Assigned task.
From the entries, filter out every line that lacks "landing" and copy the rest.

===== Supplied information

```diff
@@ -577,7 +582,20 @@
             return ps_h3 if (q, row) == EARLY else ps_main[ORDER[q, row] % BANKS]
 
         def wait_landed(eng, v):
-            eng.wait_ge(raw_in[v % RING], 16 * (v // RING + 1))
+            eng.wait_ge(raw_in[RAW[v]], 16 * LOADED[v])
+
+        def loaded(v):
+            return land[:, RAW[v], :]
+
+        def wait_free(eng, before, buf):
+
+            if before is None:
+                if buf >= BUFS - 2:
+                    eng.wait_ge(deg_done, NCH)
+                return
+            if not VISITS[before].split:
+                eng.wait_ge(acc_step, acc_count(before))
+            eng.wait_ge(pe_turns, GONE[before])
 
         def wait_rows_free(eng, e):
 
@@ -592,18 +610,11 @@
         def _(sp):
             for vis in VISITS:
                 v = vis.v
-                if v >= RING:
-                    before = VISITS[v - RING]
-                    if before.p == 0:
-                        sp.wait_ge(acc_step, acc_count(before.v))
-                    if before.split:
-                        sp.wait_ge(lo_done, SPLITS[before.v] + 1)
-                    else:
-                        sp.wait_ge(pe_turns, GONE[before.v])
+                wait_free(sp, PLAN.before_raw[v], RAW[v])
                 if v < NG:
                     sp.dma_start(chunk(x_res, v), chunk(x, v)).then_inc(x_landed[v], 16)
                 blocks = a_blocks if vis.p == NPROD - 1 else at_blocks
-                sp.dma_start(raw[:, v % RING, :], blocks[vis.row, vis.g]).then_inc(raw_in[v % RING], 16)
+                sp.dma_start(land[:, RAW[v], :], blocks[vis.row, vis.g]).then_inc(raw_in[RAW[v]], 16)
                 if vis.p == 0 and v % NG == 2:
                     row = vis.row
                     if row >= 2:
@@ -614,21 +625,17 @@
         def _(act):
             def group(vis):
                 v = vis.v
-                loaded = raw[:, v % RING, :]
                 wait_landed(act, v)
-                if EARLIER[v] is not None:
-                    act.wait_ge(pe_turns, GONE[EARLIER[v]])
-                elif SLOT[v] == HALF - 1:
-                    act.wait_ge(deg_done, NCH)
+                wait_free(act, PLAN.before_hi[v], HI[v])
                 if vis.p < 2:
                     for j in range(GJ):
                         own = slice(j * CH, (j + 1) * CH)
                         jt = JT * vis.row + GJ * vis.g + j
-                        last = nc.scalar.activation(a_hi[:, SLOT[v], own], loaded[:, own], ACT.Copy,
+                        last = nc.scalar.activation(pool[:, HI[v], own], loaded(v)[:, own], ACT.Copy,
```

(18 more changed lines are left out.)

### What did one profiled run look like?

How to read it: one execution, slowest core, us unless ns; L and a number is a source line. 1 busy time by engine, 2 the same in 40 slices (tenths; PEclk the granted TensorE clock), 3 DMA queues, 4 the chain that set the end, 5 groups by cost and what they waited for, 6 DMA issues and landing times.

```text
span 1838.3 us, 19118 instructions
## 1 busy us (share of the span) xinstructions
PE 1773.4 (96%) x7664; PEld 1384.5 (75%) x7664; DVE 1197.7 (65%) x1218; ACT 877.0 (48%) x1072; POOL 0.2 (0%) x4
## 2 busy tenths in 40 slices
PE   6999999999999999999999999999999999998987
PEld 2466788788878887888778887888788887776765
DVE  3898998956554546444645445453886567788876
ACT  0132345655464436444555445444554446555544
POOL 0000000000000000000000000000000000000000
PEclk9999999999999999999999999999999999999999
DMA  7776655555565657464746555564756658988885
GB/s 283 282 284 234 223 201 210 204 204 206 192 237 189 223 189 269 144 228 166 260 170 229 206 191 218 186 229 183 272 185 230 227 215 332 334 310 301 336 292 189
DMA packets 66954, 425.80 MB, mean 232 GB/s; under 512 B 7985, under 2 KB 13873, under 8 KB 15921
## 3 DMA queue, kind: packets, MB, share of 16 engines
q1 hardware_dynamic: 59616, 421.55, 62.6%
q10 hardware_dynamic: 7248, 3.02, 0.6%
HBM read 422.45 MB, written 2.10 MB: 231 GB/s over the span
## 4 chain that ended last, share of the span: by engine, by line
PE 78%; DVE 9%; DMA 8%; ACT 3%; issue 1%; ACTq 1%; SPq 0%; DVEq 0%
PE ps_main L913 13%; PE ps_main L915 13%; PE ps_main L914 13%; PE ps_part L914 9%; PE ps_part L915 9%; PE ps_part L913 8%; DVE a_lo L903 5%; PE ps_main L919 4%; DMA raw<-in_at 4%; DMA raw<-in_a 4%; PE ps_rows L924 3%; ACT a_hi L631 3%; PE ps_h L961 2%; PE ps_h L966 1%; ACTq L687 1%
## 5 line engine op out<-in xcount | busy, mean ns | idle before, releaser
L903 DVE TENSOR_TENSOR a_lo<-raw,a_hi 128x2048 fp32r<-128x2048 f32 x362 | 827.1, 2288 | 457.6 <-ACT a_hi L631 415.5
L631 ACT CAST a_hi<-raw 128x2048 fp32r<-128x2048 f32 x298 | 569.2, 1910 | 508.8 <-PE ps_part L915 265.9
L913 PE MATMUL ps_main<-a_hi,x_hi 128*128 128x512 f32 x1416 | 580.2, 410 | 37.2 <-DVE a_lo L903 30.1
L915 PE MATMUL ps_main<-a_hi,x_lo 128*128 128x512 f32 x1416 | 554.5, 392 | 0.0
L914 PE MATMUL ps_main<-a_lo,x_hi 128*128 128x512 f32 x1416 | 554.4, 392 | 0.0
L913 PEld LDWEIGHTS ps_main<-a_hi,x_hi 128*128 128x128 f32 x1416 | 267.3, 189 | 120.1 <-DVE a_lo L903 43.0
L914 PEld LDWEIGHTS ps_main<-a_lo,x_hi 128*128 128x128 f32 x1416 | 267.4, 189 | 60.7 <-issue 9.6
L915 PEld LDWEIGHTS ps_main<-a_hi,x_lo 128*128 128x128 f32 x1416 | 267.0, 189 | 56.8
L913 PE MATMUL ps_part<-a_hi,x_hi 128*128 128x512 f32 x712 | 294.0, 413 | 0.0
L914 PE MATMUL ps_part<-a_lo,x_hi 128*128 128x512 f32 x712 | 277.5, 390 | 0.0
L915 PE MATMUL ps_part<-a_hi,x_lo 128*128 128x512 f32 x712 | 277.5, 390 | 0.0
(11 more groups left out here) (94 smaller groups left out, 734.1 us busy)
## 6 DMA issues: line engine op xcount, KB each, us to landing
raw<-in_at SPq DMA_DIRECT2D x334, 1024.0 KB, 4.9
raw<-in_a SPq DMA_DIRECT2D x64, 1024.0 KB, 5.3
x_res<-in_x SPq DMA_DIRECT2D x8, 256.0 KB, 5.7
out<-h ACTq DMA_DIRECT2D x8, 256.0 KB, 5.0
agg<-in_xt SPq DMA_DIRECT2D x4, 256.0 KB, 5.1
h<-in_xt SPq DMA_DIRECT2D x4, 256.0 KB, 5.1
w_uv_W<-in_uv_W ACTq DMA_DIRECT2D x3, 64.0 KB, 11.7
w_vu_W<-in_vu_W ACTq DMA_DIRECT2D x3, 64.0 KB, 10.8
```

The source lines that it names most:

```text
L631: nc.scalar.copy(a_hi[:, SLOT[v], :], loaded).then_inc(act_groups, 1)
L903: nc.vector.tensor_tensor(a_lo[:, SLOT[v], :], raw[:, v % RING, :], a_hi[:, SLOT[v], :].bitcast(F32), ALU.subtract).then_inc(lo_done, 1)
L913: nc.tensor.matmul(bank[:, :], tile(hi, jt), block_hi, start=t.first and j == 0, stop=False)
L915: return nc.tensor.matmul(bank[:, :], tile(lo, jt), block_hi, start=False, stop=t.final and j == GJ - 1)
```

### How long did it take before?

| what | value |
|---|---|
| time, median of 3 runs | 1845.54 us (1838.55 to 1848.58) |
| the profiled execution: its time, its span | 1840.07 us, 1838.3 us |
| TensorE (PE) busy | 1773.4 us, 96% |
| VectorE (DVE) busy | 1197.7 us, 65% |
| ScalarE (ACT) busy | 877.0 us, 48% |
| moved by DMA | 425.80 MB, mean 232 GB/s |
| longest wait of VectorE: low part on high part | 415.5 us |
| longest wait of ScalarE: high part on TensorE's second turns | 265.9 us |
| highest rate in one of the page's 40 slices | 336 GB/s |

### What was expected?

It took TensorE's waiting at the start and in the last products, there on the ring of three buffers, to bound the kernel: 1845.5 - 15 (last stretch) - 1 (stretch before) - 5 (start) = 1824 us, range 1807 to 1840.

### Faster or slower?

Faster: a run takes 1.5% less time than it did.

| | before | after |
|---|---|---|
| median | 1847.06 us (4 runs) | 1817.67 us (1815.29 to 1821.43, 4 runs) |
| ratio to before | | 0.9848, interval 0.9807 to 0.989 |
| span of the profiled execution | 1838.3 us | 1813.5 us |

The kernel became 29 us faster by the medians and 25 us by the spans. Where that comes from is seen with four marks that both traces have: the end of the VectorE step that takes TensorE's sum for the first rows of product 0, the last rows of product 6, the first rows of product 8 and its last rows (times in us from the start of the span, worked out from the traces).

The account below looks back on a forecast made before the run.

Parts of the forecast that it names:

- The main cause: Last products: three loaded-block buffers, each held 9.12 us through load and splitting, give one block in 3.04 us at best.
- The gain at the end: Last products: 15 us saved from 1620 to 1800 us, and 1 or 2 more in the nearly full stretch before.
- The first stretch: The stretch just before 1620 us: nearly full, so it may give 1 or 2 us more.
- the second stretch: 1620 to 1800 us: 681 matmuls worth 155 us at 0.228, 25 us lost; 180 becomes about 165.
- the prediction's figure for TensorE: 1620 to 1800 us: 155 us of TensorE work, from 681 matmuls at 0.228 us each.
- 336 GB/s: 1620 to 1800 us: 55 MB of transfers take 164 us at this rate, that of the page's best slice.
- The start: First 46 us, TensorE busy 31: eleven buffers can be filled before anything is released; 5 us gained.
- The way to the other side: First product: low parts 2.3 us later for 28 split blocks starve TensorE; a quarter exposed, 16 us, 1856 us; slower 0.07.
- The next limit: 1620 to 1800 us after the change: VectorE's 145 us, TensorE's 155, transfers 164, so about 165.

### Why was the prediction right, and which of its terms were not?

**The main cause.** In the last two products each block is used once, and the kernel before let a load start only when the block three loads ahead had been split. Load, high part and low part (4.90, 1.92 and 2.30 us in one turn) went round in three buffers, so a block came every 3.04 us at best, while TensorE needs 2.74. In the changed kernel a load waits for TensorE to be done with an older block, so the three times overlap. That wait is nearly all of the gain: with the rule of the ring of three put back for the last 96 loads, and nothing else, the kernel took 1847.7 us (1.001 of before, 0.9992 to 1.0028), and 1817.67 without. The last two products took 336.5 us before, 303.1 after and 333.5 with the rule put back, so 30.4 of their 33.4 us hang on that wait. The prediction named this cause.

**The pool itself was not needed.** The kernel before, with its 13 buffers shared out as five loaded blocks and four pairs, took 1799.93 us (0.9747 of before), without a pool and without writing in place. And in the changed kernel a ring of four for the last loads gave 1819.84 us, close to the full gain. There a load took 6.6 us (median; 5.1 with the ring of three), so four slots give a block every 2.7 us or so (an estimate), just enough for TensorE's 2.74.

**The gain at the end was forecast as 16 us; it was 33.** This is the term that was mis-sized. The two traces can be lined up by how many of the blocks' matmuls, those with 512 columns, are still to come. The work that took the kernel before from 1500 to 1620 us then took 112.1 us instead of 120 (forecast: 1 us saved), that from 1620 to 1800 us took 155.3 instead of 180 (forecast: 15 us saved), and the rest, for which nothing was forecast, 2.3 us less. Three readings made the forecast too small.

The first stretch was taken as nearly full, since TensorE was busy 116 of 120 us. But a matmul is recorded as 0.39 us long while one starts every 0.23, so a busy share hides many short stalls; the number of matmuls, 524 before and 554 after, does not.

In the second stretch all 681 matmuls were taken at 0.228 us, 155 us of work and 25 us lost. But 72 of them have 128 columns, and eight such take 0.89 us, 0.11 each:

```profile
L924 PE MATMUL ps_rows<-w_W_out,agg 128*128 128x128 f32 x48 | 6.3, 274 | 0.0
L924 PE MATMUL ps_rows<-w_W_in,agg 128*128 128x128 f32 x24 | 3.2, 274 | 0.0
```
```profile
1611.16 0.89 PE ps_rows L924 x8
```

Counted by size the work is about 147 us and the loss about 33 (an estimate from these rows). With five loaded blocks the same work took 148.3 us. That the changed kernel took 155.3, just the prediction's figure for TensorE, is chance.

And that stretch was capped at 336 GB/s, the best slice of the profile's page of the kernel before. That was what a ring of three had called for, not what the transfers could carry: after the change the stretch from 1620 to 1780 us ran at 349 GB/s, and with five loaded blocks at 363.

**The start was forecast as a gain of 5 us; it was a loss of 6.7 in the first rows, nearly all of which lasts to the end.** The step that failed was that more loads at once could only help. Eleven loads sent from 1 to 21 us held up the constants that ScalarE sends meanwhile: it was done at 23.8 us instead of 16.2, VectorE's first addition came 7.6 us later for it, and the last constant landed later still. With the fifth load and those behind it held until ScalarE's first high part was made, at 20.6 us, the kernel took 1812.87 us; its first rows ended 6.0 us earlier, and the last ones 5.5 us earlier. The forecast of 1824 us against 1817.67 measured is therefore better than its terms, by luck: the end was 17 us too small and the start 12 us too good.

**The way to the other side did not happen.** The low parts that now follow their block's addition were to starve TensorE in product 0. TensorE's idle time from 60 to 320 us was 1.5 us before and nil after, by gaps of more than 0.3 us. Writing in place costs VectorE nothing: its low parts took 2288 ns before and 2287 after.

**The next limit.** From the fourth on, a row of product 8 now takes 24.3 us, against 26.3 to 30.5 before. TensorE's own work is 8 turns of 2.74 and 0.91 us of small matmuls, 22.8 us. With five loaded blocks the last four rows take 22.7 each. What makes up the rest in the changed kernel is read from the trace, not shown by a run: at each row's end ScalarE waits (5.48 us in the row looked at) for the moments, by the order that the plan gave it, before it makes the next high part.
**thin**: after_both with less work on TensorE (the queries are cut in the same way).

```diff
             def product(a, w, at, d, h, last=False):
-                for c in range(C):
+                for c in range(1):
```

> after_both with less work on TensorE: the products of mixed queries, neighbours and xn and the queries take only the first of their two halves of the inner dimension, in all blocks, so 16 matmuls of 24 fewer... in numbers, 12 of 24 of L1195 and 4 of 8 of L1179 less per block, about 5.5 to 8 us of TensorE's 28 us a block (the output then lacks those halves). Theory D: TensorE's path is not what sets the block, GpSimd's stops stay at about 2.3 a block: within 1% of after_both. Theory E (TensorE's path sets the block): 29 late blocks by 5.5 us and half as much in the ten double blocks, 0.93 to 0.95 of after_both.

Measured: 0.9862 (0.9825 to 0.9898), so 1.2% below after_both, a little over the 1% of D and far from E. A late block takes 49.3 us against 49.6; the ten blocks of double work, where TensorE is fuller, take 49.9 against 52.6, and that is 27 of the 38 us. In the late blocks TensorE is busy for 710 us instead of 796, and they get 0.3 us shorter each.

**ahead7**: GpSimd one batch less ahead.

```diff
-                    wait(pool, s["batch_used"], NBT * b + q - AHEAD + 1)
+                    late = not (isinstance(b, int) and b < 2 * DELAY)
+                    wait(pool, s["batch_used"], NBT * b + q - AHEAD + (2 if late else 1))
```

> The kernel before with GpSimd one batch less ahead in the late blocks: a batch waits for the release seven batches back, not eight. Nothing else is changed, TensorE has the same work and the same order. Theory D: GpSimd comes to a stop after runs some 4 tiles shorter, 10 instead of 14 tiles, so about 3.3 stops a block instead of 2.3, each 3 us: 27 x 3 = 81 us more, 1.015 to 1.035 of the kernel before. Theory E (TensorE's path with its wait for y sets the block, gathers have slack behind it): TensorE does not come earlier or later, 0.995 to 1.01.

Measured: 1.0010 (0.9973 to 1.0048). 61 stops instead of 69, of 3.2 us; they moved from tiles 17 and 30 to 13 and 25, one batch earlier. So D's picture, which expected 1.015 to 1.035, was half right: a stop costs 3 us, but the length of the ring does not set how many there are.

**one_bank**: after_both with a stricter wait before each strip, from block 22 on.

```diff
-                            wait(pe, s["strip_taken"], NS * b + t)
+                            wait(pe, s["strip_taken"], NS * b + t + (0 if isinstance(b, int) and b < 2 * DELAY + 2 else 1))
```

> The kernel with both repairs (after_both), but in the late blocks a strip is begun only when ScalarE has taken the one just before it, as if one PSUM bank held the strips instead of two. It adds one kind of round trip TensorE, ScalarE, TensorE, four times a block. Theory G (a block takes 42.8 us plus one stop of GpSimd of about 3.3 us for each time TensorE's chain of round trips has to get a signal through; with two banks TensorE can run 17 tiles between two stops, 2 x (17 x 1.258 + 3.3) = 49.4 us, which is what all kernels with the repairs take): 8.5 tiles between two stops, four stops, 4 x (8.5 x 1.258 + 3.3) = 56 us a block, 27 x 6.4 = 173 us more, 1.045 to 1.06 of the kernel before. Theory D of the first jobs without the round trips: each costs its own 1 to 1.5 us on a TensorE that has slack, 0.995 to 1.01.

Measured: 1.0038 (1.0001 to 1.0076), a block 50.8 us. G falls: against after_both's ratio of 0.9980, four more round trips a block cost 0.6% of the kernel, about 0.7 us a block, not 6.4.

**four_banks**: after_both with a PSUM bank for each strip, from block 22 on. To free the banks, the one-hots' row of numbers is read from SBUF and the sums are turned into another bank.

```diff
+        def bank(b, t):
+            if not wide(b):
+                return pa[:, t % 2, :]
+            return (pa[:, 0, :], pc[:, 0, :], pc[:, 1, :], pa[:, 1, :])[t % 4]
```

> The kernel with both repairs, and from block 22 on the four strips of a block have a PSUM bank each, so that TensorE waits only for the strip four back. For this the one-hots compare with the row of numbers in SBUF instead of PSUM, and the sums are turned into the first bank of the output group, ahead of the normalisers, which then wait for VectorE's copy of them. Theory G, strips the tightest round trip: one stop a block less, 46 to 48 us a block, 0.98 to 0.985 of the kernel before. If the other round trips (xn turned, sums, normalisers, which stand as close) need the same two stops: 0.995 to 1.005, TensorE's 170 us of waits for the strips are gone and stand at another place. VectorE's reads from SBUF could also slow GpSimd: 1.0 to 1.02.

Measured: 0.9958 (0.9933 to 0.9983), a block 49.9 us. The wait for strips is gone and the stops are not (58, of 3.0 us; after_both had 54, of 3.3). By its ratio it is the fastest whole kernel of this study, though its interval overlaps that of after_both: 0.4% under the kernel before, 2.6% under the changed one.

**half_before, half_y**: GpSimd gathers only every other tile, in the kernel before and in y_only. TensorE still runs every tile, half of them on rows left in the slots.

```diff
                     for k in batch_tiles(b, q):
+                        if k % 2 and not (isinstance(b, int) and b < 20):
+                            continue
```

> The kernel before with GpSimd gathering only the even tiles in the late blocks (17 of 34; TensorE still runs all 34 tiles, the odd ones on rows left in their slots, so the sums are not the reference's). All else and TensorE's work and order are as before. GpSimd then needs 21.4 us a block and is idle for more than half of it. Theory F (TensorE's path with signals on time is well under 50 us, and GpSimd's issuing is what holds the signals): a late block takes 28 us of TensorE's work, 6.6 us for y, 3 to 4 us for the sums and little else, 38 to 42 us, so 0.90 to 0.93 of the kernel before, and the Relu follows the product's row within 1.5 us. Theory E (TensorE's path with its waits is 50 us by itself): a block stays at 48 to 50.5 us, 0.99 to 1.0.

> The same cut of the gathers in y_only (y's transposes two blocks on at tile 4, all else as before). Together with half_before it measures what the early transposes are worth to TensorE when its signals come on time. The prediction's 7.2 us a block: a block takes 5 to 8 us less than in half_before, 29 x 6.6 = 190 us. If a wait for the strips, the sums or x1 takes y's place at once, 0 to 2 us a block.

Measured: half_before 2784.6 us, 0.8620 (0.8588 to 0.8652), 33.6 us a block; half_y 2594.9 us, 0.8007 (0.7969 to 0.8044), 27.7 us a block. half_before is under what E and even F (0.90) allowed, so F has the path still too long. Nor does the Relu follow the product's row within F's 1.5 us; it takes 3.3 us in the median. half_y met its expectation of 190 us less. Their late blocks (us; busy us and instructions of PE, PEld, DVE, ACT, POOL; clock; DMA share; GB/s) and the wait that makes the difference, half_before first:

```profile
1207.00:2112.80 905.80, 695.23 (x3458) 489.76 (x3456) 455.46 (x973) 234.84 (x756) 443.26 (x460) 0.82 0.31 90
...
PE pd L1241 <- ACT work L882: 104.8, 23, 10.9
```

==========

Task answer.
How to read it: one execution, slowest core, us unless ns; L and a number is a source line. 1 busy time by engine, 2 the same in 40 slices (tenths; PEclk the granted TensorE clock), 3 DMA queues, 4 the chain that set the end, 5 groups by cost and what they waited for, 6 DMA issues and landing times.
## 6 DMA issues: line engine op xcount, KB each, us to landing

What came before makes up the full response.